(TASK): If a line of the data below holds the word "rows", list it.

(DATA EXTRACT):
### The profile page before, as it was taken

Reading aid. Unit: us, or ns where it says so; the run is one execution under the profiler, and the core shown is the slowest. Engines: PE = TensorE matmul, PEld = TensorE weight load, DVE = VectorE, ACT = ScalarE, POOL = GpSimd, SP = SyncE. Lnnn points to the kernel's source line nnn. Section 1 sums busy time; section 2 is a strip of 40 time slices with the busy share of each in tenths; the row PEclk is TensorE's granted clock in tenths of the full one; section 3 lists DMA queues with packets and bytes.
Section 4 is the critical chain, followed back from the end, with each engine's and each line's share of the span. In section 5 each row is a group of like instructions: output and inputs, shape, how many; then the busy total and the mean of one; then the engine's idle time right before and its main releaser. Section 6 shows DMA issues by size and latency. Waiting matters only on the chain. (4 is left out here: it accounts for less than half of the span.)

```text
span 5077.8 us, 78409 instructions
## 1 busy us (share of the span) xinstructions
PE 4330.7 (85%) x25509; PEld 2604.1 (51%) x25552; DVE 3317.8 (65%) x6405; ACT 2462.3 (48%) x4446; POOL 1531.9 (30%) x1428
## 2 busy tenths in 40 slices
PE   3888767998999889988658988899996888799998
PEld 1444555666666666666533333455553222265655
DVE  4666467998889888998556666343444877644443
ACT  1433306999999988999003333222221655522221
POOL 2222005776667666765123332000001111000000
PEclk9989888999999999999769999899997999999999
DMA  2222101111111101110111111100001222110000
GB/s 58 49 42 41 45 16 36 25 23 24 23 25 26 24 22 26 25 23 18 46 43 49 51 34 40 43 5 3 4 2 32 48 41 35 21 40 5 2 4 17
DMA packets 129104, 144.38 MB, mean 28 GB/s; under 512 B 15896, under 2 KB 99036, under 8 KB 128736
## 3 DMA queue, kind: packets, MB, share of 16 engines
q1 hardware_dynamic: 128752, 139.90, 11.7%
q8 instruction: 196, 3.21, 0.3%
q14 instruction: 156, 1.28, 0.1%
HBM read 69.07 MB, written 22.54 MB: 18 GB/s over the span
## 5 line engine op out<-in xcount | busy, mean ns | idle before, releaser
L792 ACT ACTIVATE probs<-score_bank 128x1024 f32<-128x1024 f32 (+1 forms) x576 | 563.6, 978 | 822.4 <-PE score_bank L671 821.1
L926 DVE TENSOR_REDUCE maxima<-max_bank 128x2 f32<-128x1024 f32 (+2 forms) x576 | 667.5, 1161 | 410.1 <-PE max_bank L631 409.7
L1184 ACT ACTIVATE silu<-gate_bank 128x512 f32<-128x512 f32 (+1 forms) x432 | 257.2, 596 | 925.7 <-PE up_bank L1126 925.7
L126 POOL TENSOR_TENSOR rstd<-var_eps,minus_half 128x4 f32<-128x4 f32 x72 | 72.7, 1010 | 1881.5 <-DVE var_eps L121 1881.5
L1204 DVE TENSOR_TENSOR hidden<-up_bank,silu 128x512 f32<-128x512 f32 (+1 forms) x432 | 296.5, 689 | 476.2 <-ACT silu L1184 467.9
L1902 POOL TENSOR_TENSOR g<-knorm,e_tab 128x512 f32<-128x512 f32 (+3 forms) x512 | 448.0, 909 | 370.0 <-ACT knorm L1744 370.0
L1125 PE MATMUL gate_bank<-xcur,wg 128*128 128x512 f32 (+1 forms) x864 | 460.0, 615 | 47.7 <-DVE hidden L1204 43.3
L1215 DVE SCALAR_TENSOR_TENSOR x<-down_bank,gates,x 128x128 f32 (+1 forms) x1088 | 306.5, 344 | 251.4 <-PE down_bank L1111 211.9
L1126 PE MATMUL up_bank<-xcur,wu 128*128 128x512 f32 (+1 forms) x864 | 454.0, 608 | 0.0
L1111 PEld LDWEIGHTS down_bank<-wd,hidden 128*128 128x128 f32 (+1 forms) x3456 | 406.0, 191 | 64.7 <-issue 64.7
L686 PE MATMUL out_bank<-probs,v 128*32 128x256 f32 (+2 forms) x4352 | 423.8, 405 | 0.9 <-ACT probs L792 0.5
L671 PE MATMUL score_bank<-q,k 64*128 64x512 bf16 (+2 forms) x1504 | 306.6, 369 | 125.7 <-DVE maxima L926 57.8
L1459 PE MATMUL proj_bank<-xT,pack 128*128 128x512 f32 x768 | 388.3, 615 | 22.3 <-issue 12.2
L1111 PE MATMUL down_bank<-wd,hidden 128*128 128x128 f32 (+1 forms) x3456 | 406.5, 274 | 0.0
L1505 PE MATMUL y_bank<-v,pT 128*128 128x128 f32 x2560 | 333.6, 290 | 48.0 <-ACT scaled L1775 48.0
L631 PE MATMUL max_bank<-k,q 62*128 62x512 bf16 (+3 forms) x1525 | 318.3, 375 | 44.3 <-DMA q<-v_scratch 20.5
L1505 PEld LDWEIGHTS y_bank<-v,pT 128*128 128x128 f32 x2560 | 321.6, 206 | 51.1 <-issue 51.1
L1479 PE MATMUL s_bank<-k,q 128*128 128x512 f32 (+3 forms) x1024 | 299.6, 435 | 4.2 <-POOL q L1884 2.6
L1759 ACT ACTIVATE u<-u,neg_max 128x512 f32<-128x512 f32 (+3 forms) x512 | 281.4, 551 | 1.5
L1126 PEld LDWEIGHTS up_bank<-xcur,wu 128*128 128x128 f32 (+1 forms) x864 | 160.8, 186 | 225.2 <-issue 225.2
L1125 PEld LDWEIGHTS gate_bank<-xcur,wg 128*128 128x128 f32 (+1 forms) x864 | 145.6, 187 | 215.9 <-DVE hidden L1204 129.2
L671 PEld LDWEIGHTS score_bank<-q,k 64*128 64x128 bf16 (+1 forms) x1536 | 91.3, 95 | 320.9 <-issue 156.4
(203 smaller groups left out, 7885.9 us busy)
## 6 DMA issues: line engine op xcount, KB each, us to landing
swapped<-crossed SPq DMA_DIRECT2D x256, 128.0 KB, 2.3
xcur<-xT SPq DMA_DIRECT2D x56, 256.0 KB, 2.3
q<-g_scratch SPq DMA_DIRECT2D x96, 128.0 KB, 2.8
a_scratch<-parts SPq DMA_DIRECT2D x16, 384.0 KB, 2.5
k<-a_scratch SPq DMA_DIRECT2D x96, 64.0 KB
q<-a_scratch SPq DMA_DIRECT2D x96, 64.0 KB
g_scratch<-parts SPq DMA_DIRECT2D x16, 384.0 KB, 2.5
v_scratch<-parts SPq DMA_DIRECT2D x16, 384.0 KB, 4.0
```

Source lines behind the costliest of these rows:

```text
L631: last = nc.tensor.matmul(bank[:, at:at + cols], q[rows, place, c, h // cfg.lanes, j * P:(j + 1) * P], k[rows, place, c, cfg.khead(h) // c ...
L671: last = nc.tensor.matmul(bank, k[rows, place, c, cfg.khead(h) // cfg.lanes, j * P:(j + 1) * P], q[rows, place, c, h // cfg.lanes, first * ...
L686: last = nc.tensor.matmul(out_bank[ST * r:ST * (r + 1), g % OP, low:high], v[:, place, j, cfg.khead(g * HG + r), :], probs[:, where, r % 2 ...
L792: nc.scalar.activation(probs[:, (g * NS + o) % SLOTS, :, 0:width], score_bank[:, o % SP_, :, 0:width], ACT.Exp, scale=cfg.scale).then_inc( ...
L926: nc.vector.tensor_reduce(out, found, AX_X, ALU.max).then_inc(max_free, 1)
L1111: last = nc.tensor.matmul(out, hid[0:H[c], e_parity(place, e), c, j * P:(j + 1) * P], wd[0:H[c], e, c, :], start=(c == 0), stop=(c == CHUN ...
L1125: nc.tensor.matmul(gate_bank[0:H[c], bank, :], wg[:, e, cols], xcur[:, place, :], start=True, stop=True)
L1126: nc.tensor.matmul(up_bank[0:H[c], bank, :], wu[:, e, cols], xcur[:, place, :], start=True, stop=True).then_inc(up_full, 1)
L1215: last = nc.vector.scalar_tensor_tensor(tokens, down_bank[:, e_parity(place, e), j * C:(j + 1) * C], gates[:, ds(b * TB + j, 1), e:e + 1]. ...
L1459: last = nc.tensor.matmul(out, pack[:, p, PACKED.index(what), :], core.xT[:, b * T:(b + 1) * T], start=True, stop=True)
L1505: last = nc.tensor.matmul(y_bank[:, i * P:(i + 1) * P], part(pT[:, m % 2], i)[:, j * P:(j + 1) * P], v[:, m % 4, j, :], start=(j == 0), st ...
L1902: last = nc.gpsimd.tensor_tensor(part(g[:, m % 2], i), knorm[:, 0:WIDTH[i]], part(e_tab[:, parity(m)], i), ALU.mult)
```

(SOLUTION TO THE PROBLEM):
Source lines behind the costliest of these rows:
L631: last = nc.tensor.matmul(bank[:, at:at + cols], q[rows, place, c, h // cfg.lanes, j * P:(j + 1) * P], k[rows, place, c, cfg.khead(h) // c ...
L671: last = nc.tensor.matmul(bank, k[rows, place, c, cfg.khead(h) // cfg.lanes, j * P:(j + 1) * P], q[rows, place, c, h // cfg.lanes, first * ...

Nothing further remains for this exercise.